WHAT NEEDS TO BE DONE | Every line below that contains the word "TensorTensor" must be copied.

- - -

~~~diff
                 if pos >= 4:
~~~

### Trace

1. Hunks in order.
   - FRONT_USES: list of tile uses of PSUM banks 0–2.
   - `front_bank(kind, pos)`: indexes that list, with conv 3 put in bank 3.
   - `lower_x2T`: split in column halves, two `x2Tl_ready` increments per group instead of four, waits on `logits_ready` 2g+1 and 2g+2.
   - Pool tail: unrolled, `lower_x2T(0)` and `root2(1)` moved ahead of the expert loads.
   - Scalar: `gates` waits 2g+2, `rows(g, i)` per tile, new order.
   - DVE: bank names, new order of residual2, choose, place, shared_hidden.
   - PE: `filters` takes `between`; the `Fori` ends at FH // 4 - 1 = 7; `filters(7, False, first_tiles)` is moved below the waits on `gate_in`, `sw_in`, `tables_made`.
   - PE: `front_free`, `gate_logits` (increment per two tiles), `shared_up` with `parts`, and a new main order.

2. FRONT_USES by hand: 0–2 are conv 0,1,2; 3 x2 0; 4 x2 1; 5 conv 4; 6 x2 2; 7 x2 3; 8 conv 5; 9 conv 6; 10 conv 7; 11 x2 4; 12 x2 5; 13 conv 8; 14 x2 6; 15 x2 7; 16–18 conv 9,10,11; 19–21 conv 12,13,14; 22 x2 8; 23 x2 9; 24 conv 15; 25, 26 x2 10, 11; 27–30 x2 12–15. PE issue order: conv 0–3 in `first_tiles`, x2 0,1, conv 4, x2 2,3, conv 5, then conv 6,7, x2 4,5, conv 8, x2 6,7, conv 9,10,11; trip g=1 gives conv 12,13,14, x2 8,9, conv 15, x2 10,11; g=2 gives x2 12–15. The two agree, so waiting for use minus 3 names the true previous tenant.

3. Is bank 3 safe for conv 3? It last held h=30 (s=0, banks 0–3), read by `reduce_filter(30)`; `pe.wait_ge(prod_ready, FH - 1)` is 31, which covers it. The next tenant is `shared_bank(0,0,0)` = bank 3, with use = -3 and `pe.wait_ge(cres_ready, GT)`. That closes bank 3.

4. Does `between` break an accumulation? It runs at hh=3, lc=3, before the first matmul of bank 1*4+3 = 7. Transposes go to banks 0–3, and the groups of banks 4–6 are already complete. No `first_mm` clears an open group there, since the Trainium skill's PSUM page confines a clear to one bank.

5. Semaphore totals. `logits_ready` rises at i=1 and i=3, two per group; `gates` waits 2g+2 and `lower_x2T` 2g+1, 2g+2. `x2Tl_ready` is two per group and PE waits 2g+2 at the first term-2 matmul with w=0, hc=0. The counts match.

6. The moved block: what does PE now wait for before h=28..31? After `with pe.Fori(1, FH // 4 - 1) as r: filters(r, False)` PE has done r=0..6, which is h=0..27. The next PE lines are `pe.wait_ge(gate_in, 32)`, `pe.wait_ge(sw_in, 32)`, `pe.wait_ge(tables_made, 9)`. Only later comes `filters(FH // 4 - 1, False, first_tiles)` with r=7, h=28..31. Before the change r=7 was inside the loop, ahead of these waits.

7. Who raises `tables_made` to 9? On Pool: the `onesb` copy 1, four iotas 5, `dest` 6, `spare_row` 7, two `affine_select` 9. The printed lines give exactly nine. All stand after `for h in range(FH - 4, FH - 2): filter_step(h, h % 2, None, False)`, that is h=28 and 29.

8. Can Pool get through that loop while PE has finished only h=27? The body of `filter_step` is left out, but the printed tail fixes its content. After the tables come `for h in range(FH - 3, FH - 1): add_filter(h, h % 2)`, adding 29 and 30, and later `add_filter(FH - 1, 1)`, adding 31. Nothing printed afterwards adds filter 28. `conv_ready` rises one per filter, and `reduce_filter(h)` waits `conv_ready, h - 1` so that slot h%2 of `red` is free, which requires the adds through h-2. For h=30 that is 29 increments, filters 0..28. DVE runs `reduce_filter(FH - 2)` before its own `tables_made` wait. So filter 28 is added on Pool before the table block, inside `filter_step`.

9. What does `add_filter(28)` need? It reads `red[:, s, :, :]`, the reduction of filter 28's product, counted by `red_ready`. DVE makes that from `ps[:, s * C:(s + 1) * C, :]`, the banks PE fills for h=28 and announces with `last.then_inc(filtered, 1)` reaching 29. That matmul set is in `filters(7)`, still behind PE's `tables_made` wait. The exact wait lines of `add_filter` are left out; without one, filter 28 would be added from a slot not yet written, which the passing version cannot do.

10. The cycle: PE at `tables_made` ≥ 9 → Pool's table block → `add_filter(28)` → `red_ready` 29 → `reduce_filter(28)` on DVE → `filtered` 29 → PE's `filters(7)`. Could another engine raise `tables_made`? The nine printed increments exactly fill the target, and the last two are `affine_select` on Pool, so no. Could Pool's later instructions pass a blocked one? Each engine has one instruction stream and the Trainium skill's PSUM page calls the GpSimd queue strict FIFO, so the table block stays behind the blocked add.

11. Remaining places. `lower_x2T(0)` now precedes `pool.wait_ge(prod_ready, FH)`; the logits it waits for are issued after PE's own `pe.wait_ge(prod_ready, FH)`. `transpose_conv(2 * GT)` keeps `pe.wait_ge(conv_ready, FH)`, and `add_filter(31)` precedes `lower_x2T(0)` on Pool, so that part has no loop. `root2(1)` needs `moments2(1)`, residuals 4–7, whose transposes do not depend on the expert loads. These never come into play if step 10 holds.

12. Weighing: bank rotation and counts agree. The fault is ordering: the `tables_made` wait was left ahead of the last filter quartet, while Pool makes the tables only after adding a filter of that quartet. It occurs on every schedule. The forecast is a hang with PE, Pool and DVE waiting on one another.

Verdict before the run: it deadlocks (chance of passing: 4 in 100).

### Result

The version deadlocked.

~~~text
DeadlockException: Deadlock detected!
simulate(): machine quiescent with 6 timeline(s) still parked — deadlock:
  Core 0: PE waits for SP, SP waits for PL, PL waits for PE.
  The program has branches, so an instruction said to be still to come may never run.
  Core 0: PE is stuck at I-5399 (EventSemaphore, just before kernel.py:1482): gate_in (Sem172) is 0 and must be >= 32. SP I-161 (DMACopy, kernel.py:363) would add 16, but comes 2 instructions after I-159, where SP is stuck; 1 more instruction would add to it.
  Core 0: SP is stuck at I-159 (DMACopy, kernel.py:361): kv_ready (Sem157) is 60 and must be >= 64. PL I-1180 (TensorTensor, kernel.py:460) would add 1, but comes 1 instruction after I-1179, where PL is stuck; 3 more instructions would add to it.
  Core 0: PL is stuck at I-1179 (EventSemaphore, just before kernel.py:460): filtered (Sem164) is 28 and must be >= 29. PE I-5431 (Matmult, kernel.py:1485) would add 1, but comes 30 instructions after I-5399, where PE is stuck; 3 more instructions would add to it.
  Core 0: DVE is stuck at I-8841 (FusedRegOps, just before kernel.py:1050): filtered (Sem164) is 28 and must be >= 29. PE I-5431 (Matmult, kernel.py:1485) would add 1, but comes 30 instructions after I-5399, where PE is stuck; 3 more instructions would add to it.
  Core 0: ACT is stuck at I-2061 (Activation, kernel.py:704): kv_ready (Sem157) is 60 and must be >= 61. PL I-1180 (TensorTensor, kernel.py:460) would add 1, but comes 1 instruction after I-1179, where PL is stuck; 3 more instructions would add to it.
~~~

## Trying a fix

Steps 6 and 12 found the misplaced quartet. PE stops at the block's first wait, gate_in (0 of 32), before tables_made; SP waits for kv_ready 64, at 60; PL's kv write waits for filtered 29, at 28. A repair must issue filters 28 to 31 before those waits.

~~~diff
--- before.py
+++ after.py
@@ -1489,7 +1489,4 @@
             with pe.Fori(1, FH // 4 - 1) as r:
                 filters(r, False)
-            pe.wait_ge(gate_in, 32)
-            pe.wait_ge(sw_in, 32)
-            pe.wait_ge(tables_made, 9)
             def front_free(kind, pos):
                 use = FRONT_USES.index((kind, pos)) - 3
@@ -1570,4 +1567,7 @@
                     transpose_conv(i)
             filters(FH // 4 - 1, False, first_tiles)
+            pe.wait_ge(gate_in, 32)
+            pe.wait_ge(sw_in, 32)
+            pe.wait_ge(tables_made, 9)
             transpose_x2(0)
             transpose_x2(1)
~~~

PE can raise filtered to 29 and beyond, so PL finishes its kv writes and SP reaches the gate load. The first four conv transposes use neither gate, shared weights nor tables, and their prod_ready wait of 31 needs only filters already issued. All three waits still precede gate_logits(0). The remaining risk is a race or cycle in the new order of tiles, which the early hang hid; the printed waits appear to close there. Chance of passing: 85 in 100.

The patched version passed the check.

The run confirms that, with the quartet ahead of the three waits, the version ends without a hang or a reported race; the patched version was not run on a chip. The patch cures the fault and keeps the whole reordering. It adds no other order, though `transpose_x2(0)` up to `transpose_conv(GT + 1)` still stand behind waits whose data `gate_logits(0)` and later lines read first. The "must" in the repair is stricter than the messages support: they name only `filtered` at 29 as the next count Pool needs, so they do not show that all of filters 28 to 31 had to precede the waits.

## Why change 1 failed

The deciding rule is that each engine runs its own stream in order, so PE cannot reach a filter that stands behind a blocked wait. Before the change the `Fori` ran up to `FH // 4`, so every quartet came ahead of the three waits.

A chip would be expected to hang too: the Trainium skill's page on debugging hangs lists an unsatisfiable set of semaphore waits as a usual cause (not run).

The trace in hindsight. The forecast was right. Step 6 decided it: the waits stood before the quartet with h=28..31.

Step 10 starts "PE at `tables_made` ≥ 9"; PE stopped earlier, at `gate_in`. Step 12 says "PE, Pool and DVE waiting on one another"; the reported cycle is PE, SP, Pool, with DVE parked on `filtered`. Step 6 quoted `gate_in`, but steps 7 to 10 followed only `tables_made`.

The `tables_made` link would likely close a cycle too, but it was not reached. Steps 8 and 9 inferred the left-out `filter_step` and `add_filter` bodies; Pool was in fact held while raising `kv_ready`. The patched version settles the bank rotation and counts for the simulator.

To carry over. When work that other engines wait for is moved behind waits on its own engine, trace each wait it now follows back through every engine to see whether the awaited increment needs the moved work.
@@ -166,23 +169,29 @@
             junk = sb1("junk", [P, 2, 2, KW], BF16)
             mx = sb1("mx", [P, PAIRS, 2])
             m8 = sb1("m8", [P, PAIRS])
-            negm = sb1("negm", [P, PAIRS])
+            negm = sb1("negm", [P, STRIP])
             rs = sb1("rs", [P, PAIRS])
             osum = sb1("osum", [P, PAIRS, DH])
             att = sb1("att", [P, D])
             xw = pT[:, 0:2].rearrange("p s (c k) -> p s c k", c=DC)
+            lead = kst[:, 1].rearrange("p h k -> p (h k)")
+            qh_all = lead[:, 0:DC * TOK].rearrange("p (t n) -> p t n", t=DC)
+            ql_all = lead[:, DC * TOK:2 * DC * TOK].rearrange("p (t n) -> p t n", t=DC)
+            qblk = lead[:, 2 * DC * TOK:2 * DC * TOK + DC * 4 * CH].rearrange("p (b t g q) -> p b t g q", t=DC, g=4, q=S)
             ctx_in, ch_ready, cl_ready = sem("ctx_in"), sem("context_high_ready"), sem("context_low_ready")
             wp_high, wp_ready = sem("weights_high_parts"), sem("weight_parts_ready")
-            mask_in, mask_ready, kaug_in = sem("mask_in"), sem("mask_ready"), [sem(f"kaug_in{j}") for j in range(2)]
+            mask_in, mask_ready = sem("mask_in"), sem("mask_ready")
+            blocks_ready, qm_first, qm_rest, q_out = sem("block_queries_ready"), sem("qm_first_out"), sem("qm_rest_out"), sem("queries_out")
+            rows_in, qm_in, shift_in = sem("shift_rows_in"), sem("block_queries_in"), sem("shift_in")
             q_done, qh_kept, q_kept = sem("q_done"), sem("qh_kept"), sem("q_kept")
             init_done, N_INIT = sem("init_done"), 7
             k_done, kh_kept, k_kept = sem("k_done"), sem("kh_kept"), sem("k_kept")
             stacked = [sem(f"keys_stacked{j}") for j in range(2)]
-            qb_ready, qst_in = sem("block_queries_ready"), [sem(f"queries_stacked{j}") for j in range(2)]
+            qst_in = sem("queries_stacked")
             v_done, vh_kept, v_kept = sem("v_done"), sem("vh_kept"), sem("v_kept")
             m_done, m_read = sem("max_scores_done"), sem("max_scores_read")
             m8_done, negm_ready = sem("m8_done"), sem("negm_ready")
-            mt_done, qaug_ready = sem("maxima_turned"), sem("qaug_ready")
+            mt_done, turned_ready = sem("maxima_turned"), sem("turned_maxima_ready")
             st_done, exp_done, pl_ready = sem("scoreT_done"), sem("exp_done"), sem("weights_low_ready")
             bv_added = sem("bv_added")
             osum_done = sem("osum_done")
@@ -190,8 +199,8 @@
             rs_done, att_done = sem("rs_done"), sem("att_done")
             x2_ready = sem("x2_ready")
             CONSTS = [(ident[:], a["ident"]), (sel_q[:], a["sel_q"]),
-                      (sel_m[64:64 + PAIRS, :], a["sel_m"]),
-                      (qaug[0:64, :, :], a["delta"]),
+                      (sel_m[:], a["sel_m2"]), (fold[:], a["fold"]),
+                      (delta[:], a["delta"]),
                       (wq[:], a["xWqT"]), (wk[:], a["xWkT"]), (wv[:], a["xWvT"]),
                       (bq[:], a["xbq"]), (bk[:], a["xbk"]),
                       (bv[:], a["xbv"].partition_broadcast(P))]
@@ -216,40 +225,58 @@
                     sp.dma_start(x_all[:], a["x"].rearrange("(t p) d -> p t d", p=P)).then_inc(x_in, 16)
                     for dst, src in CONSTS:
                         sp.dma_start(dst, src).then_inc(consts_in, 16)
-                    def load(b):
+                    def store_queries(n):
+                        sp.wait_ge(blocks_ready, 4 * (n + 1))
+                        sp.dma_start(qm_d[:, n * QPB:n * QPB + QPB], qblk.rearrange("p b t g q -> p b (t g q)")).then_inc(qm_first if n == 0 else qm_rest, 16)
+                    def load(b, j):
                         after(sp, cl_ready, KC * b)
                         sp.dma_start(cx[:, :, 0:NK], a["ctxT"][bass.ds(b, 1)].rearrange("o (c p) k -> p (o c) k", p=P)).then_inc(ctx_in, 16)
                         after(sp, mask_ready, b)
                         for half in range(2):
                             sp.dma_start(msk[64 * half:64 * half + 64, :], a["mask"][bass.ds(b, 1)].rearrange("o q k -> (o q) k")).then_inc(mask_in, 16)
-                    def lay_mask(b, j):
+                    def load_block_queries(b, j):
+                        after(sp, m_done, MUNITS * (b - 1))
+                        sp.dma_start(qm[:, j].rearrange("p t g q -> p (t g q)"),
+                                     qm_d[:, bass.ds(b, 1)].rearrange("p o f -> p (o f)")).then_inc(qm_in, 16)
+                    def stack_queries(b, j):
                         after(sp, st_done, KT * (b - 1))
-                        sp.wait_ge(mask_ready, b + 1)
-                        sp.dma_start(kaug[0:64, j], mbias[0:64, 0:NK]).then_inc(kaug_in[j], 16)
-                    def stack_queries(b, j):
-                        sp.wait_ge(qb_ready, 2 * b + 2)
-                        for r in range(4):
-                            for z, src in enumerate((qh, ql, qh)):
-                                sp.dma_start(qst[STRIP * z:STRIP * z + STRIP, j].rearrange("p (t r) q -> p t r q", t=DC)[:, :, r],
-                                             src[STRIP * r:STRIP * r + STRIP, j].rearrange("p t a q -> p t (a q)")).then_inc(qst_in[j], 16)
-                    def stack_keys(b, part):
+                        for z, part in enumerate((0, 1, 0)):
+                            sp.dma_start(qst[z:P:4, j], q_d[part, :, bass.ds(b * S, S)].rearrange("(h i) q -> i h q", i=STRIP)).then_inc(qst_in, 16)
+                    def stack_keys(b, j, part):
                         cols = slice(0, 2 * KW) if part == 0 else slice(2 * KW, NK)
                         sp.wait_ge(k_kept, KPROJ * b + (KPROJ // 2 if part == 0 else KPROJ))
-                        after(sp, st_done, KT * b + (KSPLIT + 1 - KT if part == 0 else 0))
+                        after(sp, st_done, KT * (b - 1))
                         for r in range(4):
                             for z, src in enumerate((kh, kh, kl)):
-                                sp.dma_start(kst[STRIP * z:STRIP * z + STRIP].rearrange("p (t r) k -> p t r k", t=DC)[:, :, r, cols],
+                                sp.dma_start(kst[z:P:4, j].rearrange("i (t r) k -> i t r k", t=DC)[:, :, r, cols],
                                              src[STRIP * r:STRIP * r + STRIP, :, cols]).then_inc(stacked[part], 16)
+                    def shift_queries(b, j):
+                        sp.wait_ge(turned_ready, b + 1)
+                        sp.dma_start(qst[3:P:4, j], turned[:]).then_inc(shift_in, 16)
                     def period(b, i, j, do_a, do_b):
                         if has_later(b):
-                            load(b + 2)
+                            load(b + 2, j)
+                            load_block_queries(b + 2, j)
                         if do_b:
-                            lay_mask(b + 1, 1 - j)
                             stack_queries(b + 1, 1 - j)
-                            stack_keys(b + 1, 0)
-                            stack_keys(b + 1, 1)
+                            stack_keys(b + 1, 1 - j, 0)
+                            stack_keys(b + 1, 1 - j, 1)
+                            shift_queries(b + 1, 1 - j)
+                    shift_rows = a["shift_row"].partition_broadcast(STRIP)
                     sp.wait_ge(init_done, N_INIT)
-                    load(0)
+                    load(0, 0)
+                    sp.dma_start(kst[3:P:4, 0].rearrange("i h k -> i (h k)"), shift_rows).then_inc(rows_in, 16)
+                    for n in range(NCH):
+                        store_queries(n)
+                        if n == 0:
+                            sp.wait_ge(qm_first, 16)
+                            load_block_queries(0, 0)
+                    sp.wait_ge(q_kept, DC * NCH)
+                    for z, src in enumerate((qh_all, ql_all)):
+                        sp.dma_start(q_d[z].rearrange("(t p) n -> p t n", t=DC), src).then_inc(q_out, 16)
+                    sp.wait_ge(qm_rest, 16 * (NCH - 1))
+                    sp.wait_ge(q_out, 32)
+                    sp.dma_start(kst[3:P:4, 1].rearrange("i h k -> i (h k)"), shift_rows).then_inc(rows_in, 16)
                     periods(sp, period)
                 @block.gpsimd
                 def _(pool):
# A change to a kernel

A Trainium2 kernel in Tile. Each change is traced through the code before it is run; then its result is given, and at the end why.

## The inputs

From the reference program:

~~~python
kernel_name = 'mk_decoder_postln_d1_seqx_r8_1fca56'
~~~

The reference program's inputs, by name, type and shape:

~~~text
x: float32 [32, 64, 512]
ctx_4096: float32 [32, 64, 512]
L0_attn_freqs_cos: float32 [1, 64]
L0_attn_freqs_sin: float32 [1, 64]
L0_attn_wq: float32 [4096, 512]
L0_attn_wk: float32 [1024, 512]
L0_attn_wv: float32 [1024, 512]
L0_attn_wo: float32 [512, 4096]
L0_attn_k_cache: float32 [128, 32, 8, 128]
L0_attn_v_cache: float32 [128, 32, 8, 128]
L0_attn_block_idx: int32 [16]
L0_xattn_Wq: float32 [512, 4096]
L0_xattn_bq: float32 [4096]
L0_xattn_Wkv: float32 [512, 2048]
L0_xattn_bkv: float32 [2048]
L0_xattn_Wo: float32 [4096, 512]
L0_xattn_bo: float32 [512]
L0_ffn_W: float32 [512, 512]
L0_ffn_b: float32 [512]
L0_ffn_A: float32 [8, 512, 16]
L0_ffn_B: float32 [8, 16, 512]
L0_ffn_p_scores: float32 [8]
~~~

- - -

TASK RESULT |
  Core 0: SP is stuck at I-159 (DMACopy, kernel.py:361): kv_ready (Sem157) is 60 and must be >= 64. PL I-1180 (TensorTensor, kernel.py:460) would add 1, but comes 1 instruction after I-1179, where PL is stuck; 3 more instructions would add to it.
  Core 0: ACT is stuck at I-2061 (Activation, kernel.py:704): kv_ready (Sem157) is 60 and must be >= 61. PL I-1180 (TensorTensor, kernel.py:460) would add 1, but comes 1 instruction after I-1179, where PL is stuck; 3 more instructions would add to it.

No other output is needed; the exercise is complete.